Where the line with "dve.wait_ge(x_in[s], 16 *" appears below, start writing out lines exactly, and finish with the line with "dve.wait_ge(std_made, 1)", which is included; write out nothing else.

> **Data section**
# # # # #

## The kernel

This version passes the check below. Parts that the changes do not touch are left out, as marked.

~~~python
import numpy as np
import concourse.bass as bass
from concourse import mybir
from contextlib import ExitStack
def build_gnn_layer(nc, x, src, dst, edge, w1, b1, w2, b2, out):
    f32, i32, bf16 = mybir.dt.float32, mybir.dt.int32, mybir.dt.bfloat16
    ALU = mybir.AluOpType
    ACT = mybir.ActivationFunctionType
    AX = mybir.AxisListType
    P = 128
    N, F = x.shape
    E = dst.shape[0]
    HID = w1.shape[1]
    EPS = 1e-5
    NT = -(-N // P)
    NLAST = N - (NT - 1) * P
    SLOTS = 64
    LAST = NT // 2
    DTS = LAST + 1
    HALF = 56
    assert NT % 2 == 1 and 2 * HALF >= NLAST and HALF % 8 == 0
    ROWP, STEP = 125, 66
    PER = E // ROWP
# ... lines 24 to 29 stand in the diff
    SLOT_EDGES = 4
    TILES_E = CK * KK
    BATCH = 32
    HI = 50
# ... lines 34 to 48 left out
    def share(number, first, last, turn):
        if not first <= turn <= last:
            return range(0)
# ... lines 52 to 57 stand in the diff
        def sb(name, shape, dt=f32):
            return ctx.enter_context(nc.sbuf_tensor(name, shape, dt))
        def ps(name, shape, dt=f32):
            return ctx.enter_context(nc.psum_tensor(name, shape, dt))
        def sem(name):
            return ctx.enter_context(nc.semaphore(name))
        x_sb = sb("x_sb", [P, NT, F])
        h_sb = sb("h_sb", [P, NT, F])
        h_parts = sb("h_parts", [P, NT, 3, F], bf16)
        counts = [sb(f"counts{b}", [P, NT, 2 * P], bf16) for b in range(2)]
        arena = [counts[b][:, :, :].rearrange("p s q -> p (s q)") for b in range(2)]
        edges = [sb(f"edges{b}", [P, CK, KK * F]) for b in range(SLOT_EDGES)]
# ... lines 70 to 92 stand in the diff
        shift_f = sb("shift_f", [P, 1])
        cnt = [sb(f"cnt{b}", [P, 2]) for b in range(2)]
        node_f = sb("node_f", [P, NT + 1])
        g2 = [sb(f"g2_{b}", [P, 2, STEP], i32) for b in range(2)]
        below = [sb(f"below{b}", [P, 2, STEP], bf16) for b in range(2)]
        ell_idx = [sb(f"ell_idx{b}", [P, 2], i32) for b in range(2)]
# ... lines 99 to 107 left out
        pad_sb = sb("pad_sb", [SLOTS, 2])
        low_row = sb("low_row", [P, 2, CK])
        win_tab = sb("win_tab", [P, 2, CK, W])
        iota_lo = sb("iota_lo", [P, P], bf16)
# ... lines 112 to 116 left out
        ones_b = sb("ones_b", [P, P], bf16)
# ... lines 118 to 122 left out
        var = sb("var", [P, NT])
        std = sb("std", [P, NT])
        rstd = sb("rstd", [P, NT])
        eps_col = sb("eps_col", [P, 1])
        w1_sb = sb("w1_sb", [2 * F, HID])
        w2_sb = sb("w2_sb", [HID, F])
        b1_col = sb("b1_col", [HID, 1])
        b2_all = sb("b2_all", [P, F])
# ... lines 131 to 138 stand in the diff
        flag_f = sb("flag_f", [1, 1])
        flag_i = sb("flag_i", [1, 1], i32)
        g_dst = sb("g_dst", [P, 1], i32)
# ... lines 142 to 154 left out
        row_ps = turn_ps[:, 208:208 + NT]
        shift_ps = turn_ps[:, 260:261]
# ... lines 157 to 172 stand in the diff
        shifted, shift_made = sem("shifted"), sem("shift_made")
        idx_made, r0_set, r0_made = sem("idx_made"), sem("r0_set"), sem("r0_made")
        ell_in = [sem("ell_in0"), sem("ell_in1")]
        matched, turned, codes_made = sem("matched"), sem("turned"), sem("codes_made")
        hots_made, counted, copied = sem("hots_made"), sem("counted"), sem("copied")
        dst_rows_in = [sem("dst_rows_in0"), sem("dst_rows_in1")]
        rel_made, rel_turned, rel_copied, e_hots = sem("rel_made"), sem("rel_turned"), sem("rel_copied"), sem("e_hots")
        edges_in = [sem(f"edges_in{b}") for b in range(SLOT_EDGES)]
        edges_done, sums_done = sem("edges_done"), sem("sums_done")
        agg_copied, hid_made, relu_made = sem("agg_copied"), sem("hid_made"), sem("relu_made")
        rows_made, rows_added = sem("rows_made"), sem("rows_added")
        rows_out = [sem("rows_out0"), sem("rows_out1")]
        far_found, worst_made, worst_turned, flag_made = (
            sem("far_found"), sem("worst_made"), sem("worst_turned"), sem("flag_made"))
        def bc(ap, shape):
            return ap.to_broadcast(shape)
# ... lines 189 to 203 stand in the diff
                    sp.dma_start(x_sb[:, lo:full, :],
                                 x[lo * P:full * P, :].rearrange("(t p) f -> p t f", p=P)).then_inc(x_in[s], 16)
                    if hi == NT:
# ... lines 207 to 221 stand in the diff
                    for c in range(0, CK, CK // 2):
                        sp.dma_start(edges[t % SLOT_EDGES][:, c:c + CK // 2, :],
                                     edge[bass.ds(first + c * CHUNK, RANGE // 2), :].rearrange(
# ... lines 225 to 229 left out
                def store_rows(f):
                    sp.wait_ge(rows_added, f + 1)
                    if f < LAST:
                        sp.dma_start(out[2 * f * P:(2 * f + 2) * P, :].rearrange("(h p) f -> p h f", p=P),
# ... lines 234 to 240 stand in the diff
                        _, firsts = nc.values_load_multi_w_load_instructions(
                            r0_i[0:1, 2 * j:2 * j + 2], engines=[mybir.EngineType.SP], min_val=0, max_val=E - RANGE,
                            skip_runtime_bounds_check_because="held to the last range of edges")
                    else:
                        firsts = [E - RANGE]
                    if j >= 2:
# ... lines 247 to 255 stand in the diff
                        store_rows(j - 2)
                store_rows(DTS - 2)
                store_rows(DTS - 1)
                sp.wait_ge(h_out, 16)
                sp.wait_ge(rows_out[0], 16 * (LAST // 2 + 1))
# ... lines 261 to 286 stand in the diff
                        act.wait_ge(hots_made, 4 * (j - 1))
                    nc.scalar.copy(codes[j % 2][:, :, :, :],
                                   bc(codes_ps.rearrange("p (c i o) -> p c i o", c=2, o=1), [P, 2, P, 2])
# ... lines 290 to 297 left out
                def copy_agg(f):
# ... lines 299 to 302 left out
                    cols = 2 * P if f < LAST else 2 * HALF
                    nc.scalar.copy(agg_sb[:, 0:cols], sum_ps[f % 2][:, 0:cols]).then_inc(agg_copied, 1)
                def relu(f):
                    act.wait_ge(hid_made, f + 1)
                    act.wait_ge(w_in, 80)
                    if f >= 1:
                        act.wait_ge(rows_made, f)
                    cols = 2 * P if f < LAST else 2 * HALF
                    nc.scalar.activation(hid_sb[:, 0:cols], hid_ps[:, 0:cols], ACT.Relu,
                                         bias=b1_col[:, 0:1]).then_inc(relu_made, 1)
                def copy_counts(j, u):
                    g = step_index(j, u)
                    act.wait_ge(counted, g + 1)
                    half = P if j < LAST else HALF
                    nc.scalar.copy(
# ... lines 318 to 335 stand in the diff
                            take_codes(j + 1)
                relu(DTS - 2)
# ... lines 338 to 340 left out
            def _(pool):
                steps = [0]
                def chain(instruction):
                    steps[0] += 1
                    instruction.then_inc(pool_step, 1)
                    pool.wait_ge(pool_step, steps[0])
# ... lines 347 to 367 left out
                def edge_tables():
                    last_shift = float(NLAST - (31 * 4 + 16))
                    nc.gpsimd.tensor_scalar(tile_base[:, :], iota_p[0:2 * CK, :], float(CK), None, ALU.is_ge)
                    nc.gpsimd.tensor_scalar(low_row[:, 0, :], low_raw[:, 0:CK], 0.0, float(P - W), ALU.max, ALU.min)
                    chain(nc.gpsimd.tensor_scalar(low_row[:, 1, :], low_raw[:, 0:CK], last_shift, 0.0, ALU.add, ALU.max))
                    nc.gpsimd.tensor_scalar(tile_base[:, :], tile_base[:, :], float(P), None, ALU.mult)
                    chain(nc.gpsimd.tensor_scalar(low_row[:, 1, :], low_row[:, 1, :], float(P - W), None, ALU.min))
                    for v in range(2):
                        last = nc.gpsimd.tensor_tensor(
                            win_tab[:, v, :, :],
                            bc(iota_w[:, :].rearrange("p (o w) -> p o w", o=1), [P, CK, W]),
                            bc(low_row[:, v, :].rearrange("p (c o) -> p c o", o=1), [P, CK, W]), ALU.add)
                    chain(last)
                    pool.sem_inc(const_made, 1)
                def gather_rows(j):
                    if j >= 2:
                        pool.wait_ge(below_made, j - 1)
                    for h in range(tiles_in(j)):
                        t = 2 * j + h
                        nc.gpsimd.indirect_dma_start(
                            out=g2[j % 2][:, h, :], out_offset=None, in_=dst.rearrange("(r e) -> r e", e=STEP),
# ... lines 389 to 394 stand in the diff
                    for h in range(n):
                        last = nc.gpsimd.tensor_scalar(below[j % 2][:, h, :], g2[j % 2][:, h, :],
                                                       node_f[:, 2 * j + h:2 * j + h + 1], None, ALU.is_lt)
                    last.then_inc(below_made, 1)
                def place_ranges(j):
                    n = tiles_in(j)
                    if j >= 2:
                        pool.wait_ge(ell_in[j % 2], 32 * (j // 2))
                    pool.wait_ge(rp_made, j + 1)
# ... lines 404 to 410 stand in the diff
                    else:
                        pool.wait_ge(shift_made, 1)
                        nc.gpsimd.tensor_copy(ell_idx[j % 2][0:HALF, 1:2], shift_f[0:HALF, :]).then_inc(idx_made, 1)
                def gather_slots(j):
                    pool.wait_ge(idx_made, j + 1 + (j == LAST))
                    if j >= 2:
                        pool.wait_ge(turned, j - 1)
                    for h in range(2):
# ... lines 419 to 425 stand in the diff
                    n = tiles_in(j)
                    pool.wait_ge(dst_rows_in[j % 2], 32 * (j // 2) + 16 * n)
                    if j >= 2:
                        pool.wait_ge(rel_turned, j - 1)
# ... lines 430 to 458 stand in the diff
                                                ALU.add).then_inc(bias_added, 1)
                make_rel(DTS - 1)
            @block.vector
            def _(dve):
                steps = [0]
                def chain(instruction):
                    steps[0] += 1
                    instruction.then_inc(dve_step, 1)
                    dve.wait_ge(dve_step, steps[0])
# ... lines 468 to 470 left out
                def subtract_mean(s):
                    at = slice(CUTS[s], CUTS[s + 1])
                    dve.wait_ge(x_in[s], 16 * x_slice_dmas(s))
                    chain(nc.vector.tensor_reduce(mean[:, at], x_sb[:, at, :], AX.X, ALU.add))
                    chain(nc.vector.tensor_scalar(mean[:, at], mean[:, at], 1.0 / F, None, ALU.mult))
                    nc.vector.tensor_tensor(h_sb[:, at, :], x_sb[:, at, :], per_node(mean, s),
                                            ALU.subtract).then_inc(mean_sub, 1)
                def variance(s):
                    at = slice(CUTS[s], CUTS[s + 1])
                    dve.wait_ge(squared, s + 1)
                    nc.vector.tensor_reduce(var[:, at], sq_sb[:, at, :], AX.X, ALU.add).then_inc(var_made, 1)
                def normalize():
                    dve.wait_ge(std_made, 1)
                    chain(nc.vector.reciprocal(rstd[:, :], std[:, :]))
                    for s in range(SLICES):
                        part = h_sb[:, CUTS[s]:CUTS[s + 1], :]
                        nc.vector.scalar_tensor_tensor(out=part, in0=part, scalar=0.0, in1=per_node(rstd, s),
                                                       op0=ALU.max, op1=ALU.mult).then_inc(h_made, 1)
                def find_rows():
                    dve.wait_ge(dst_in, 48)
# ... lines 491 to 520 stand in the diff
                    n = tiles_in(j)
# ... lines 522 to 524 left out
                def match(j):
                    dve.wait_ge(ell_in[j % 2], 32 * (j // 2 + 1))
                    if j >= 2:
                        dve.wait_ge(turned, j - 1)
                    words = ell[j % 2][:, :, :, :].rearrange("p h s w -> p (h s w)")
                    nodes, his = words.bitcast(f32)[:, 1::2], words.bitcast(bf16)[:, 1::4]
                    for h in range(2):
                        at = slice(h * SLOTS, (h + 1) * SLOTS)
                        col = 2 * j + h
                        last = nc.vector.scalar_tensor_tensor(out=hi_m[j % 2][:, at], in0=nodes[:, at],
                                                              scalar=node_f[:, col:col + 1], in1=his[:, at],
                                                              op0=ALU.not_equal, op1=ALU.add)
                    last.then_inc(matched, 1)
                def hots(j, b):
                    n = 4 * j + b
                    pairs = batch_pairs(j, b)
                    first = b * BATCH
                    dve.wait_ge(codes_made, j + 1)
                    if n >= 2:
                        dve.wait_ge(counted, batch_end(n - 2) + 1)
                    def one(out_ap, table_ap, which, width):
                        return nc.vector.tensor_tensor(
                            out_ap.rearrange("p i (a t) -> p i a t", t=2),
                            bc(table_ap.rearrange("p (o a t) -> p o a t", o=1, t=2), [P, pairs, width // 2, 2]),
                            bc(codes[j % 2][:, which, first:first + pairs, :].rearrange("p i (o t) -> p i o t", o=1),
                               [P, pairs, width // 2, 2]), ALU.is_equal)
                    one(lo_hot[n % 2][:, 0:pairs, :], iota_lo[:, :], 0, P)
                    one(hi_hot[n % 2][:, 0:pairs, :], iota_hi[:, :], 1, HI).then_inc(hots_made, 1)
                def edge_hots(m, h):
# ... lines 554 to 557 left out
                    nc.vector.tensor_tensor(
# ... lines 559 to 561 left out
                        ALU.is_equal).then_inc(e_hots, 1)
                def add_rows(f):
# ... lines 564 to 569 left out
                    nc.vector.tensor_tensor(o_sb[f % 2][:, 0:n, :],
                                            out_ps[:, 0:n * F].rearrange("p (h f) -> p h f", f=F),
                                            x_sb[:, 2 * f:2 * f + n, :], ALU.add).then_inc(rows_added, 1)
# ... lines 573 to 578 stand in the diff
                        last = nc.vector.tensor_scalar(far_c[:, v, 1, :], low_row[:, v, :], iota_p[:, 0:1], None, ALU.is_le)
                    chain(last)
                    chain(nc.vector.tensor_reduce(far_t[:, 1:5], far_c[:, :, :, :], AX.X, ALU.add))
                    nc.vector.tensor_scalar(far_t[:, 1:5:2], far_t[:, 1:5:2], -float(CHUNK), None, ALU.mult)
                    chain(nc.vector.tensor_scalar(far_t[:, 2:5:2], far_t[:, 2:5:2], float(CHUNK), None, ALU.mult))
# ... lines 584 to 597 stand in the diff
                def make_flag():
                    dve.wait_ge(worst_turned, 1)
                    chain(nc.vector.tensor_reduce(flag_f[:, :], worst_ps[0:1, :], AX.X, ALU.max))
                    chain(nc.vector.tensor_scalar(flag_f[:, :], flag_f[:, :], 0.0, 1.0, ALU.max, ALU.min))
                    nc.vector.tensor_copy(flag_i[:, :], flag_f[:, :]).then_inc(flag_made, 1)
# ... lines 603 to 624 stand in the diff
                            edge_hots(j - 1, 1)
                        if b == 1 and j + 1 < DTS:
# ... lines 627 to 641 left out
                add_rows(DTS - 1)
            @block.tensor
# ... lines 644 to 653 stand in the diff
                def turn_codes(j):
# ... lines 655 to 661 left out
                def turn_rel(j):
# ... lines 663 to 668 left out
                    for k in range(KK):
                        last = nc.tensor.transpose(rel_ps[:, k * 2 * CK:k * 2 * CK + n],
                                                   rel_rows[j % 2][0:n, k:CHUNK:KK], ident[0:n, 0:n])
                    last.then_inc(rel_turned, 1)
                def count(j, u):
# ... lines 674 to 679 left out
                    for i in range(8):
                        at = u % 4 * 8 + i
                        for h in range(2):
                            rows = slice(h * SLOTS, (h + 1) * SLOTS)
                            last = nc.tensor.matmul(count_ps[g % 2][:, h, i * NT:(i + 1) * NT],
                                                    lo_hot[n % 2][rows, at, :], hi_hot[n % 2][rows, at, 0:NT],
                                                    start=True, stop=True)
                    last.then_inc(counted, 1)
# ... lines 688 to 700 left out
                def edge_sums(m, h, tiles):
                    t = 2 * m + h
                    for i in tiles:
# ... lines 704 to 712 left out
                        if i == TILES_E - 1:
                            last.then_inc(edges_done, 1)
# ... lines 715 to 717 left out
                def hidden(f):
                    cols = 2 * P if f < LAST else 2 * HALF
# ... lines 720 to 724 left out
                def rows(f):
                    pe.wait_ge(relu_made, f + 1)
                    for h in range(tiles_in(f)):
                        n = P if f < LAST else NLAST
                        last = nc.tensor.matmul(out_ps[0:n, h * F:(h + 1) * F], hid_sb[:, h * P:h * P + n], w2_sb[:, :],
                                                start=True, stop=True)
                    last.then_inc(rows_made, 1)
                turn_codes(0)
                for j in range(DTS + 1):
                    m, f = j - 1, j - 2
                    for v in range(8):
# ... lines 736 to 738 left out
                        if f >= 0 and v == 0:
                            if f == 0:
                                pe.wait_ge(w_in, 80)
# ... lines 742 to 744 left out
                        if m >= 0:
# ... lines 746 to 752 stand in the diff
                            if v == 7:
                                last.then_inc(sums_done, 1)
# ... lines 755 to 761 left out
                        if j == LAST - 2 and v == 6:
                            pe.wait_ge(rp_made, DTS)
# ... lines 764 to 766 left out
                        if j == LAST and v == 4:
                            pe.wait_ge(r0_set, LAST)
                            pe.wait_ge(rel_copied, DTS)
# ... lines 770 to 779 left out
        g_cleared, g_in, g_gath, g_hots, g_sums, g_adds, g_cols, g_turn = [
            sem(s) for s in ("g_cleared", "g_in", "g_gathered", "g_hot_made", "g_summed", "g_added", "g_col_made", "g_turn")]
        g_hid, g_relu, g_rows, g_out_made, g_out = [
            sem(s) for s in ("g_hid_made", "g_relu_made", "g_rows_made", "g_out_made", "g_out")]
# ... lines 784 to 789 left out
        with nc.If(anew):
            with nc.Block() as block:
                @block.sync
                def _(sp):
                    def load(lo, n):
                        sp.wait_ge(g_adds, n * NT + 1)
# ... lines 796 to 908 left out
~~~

# # # # #

> **Task answer**
                    dve.wait_ge(x_in[s], 16 * x_slice_dmas(s))
                    chain(nc.vector.tensor_reduce(mean[:, at], x_sb[:, at, :], AX.X, ALU.add))
                    chain(nc.vector.tensor_scalar(mean[:, at], mean[:, at], 1.0 / F, None, ALU.mult))
                    nc.vector.tensor_tensor(h_sb[:, at, :], x_sb[:, at, :], per_node(mean, s),
                                            ALU.subtract).then_inc(mean_sub, 1)
                def variance(s):
                    at = slice(CUTS[s], CUTS[s + 1])
                    dve.wait_ge(squared, s + 1)
                    nc.vector.tensor_reduce(var[:, at], sq_sb[:, at, :], AX.X, ALU.add).then_inc(var_made, 1)
                def normalize():
                    dve.wait_ge(std_made, 1)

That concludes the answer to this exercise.